Приобщение к мировой культуре и воспоминания детства. Воспоминания такие, что младший братик забрал себе всех «Мишек», а мама сказала, что он маленький и его обижать нельзя. Он был маленький, а я была большая, целых шесть лет. Но конфет безумно хотелось. И я проявила первые педагогические способности. Увлекла братца перевозкой конфет с одного склада на другой на игрушечном грузовике. Таким образом удалось стырить пару конфет. Я всегда была большая, а когда выросла, вдруг стала маленькой. Зациклилась где-то на двадцатилетнем возрасте.
Да, отвлеклась. Возвращаюсь. Так вот, первые время моей работы в Америке страшно жадничала. Считала, сколько чашек кофе выпила, сколько пицц съела, сколько раз проехалась в метро. И ужасалась своей расточительности. Потом надоели эти терзания, и удовольствие от еды пересилило сожаление о потраченных баксах. В итоге распустилась окончательно — ликёр и шоколадные конфеты. Бутылка даже украсила мою монашескую келью, я не стала прятать её в ящик. Предавалась сегодня в одиночестве самому отвратительному пороку — пьянству. Захотелось туда, в Россию, к девочкам! Какой ослепительно богатой и благополучной выглядела бы я там! Небрежно угощала бы приятелей и подружек, и велись бы под сладкую рюмочку богемные разговоры. И запах кофе. О этот запах кофе! Снимаю шапку перед тобой! Правда, шапок не ношу, но это уже не важно.
Что-то ностальгией потянуло от моих воспоминаний, хотя не хочу возвращаться и не вернусь. Прощайте, жареные грибочки, прощай, рюмка водки! Привет, тонкие вина и зелёные клёцки! Прощайте, русские мальчики в кожаных куртках, рвущие жилы в погоне за баксами! Я теперь валютная девочка! Только я не продавалась за валюту, я заработала её тряпкой и пылесосом.
Вот так и сижу. Сидела у окошка в своей далёкой теперь и милой Белоруссии, сидела в Майами в знойном стеклянном доме.

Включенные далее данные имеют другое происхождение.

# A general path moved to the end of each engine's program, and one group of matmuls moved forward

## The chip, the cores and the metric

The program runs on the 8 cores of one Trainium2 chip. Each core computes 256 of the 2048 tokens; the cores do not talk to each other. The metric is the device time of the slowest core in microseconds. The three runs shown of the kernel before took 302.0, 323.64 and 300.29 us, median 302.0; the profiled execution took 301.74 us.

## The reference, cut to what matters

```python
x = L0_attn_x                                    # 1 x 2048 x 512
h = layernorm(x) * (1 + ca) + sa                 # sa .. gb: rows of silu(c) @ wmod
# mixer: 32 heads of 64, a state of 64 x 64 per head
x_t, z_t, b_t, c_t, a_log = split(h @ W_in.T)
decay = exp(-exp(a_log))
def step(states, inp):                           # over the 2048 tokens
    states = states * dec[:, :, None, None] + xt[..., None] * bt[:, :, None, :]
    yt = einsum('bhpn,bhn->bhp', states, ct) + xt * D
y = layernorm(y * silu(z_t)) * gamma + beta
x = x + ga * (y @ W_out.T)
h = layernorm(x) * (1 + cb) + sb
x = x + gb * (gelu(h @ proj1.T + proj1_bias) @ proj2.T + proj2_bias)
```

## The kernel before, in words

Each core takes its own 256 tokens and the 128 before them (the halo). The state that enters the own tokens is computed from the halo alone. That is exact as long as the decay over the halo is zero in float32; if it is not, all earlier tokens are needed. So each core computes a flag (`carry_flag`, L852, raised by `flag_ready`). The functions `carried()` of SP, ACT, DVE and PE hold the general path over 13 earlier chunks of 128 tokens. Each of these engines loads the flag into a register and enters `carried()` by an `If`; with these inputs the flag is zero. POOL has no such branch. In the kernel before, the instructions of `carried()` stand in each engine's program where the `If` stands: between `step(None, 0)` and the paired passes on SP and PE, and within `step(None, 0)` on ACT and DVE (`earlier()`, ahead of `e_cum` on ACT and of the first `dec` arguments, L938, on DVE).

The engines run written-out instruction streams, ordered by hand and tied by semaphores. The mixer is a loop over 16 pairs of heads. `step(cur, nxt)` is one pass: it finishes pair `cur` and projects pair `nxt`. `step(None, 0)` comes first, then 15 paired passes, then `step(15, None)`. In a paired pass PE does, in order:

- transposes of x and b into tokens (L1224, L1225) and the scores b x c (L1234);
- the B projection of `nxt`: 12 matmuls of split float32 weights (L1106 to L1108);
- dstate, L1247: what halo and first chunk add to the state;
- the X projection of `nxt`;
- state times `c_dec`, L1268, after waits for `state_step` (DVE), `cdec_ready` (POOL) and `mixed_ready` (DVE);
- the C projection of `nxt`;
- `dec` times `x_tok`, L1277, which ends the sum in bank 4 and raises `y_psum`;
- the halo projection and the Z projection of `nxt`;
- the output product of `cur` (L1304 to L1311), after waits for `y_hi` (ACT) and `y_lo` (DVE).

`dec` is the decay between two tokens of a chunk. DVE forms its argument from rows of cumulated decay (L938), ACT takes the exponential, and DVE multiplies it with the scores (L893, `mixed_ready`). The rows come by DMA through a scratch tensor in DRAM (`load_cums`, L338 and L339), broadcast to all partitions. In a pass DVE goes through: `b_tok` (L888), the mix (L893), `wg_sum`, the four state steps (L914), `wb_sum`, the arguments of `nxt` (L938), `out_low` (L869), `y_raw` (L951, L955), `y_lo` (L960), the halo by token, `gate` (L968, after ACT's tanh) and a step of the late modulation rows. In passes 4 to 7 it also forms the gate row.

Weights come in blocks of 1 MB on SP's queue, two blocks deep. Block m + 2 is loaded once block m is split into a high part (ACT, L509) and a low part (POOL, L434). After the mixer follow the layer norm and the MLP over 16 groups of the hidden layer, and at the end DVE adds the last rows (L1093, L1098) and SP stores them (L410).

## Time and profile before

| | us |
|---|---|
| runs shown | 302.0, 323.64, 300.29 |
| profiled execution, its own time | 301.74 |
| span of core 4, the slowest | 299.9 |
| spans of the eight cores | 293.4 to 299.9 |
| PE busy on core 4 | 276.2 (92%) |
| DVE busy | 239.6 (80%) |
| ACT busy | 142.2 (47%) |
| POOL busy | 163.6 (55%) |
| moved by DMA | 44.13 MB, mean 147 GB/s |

И сегодня вдруг меня остро пронзила мысль: «Неужели я приехала в Америку для того, чтобы таскать мешок с мусором за этой сумасшедшей старухой?»
Я подняла голову и увидела вечернее розовое небо, догорающее над крышами, и ребёнка на балконе, и одинокую машину, и горстку белых голубей.
Сижу у окна в переулке возле Брайтона, смотрю на маленький дворик, на стену соседнего дома, на деловых белок. Смотрю и успокаиваю себя. Ну, что тебе ещё надо? Сыта и покойна, сиди себе и пиши! Сколько времени я высвободила для себя! Я не стою в очередях за маслом и крупой, я не езжу на работу в другой конец города, я не хожу в прачечные и ремонтные мастерские, я не стою у плиты и не ломаю голову, как запастись картошкой на зиму и у кого «стрельнуть» до получки. Я свободна от этого. Но я не свободна в другом. Я не могу выйти пособирать осенние листья, я не могу праздно болтаться по улицам города, разглядывая людей и себя в отражениях витрин. Ну, что ж.
Зато я обладательница Времени. Его так мало. И я спешу. Всё что-то вяжу, всё что-то пишу на этих белых листках. Всё что-то хочу сказать. Вы поняли что?
И мои записки — как бег по пересечённой местности. Я всё бегу, всю жизнь. Мне кажется, что я ещё не добежала. Что это что-то вот-вот оно, за поворотом. А что это будет, я не знаю.